Шагнула вперед и снова остановилась, шаркая подошвой по теплому золоту. Духу не хватает. Ковырнув большим пальцем, поддела великанских размеров перстень с рубином. Рядом лежала скромная полосатая галечка, а чуть дальше — обрывок бронзовой ленты от оковки развалившегося сундука. Глубже, на обмелевшем дне, куда солнце не попадало, золота было больше, но в тени оно почти не блестело.
Хватит топтаться! Ты-то в городе пирожков нахваталась, а мантикор два дня некормленый! Подоткнув подол, я спустилась по мокрому песку к воде. Вода была прохладная — с юга подземное озерко питает пресный Нержель. Осторожно ступила в воду, ощущая сильный напор течения. Поверх пальцев тут же начало намывать песок и мелкую гальку.
С каждым шагом вглубь грота воздух вокруг темнел и наливался зябкой сыростью. Потолок прогнулся, провис тяжелыми известковыми фестонами, порос белесой каменной бородой. Едва различимую в сумраке северную стену загромождали булыжники и обломки скал. Еще шаг — и течение ослабло, а под ним возник и лизнул стопы еще очень тонкий ледяной слой.
Я повернула налево, огибая оплывший, как свеча, оплетенный корнями сталактитов скалистый островок. Камни заслонили последние остатки света, а впереди открылось пространство, задернутое тьмой, словно портьерой.

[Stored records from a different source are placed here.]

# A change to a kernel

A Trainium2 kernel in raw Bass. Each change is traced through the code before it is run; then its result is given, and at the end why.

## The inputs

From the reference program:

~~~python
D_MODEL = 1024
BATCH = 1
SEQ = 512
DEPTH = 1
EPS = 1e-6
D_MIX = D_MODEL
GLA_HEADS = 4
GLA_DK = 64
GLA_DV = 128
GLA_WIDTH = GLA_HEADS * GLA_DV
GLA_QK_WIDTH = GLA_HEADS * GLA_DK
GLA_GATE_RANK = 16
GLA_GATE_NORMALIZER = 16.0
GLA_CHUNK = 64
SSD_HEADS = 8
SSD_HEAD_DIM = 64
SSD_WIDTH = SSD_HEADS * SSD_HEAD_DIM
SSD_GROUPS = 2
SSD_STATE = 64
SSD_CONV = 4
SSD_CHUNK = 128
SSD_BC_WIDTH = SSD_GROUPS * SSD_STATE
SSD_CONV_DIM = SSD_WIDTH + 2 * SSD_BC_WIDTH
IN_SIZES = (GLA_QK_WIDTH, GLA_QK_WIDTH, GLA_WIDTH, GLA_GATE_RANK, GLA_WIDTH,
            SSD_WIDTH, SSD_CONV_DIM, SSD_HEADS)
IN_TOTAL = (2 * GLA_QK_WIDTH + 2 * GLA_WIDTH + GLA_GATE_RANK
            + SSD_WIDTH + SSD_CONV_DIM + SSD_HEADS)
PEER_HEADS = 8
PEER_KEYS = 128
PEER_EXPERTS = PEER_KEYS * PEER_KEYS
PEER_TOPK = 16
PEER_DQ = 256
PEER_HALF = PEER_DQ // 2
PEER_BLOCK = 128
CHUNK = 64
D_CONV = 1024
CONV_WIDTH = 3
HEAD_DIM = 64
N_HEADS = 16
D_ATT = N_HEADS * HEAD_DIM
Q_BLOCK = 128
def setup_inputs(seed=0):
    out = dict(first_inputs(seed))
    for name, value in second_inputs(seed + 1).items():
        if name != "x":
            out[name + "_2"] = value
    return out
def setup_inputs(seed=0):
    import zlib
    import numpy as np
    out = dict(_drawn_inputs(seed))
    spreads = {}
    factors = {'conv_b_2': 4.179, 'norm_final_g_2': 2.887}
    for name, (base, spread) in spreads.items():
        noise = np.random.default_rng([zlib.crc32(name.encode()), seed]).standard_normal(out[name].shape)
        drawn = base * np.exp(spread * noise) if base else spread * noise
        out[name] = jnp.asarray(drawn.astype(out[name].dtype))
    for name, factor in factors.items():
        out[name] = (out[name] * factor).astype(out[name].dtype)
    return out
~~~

Тут необходимо было немного постоять. Собраться с мыслями. Проморгаться, приручая глаза к кромешному, облепляющему лицо мраку. Подготовить ноги к режущему прикосновению родниковой воды, температура которой гораздо ниже точки замерзания, воды, рожденной в безднах Полночи. Надышаться впрок, потому что там, впереди, воздух был испорчен маслянистой тяжкой неживой темнотою, так, что казалось — когда выберешься на свет (если выберешься), то еще долго будешь откашливаться и отхаркиваться черными страшными сгустками. Запихнуть за пазуху рыбу вместе с миской — чтобы не выпала случайно из рук. Досчитать до десяти. Потом еще до десяти. И решиться, наконец.
И шагнуть. И еще раз шагнуть, и еще, и еще, и побежать со всех ног, со всех своих мгновенно изрезанных ледяными бритвами ног к тускло светящейся зеленоватым фосфорным светом, повисшей на натянутых цепях фантастической фигуре.